El PRO se involucró en la polémica por la salida de Marco Lavagna de la presidencia del INDEC, reclamando al Gobierno que se preserve el «fortalecimiento institucional» del organismo, en un gesto que reactiva tensiones con la administración de Javier Milei.
La legisladora porteña del PRO Laura Alonso, de extrema confianza del jefe de gobierno Jorge Macri, publicó en su cuenta de X: “El país sufrió infinitas consecuencias negativas (que aún seguimos pagando) en la época oscura del kirchnerismo. Confío en que se seguirá cuidando lo que se comenzó a reconstruir en 2016″. En su mensaje, sostuvo que el fortalecimiento institucional del INDEC «es esencial para la confianza pública y privada».
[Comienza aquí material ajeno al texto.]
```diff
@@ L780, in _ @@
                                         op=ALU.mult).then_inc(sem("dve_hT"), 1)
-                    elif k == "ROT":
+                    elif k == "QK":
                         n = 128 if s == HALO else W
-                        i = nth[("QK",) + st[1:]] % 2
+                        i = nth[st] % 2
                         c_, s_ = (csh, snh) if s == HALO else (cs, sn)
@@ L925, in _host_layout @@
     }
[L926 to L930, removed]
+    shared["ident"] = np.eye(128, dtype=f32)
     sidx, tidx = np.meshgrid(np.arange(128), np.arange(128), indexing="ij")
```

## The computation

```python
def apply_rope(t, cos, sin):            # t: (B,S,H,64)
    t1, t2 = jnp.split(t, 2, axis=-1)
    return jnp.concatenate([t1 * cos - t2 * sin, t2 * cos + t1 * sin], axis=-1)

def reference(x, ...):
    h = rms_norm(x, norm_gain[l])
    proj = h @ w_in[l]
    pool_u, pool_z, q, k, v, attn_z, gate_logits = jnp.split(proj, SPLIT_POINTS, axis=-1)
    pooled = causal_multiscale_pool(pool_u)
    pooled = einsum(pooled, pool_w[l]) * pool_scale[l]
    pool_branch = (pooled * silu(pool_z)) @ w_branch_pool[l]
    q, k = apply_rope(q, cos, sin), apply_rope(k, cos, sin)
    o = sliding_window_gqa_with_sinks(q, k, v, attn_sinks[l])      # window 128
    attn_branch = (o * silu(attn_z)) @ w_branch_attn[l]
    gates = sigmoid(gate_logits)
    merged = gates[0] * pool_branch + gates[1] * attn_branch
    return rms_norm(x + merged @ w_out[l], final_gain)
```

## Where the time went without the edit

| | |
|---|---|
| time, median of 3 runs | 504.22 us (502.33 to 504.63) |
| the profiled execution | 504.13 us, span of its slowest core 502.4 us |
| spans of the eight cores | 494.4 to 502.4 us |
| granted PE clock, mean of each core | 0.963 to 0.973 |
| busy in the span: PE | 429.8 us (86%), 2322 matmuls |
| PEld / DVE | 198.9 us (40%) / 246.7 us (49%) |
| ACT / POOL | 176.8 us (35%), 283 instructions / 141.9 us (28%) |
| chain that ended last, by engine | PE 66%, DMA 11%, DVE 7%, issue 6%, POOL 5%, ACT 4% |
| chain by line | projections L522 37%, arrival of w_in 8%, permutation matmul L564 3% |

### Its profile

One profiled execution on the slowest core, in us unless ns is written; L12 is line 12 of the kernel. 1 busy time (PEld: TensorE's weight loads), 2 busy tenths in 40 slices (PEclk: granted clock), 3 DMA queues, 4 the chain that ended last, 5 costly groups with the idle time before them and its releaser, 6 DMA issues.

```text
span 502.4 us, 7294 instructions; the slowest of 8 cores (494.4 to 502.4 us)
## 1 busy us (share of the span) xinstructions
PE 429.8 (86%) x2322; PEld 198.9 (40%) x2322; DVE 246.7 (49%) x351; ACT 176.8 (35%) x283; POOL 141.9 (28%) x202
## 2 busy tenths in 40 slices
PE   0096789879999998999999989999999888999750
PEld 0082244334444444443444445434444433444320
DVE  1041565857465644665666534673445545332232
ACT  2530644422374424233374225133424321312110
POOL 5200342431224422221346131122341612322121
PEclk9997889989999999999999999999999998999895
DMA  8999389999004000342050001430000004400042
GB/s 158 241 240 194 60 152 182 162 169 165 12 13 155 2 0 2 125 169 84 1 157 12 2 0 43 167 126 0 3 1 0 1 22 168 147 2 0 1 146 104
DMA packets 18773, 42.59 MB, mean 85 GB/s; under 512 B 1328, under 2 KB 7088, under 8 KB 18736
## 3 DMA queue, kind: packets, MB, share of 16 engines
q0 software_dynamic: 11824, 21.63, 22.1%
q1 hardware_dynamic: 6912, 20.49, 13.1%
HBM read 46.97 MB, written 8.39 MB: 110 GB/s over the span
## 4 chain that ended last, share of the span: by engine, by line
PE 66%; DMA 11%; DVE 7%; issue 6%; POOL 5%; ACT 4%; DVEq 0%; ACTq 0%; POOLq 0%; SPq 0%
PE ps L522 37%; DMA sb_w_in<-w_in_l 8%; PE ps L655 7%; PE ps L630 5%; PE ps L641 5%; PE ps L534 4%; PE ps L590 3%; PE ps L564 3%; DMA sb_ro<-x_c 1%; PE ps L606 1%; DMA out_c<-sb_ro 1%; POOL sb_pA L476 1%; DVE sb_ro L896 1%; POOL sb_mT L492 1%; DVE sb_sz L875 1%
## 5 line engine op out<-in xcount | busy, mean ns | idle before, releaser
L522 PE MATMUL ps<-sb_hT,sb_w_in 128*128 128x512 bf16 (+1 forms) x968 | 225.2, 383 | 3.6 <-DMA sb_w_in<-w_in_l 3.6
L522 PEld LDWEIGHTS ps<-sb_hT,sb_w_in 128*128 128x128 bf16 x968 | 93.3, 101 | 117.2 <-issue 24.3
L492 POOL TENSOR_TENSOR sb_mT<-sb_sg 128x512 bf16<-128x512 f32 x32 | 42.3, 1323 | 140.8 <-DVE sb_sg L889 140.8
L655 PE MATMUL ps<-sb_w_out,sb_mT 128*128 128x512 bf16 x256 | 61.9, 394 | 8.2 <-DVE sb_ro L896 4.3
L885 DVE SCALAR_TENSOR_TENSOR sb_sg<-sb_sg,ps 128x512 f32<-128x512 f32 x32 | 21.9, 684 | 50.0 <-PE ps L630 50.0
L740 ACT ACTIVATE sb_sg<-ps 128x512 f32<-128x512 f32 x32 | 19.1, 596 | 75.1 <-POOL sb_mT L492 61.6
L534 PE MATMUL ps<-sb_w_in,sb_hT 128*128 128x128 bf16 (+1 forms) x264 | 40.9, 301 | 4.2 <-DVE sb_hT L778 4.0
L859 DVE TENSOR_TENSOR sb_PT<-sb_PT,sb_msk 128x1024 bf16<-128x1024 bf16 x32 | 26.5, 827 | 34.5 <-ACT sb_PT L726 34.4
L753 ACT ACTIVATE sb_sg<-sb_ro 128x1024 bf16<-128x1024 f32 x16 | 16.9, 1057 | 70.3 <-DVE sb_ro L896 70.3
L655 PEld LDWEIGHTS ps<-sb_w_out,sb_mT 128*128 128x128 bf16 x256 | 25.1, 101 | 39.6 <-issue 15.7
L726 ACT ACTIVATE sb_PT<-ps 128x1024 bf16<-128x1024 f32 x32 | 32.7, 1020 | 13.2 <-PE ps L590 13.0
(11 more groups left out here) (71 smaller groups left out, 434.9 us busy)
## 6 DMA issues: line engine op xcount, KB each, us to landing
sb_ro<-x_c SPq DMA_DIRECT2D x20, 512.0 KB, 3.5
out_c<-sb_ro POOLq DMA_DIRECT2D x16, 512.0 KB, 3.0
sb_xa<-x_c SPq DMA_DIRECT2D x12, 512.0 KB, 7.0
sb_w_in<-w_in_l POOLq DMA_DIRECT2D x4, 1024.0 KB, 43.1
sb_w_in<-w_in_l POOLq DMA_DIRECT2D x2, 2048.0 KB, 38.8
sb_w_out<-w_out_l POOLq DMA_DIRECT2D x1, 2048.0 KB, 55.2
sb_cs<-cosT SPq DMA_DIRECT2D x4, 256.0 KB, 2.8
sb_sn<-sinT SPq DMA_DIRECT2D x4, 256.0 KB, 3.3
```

La renuncia de Lavagna se produjo en medio de tensiones por los cambios en la metodología para medir el Índice de Precios al Consumidor (IPC).
Contexto de la disputa
La reacción de la Ciudad pudo interpretarse como una respuesta a una publicación del Ministerio de Justicia de la Nación en X, donde se comparaba cuánto se paga de impuesto automotor en cada jurisdicción. En el cuadro difundido, CABA aparecía como el lugar más caro del país para inscribir un auto 0 km, con una alícuota de hasta el 6%, seguida por la provincia de Buenos Aires (hasta 4,7%) y Tierra del Fuego (hasta 4%). El mensaje oficial aclaró que “el costo de las patentes lo define cada jurisdicción” y defendió el esquema nacional como “el más económico”.
Desde la Ciudad respondieron tildando el mensaje de “falso”, señalando a través del medio TodoNoticias que “en la Ciudad de Buenos Aires la alícuota promedio ponderada de patentes es del 2,5%”.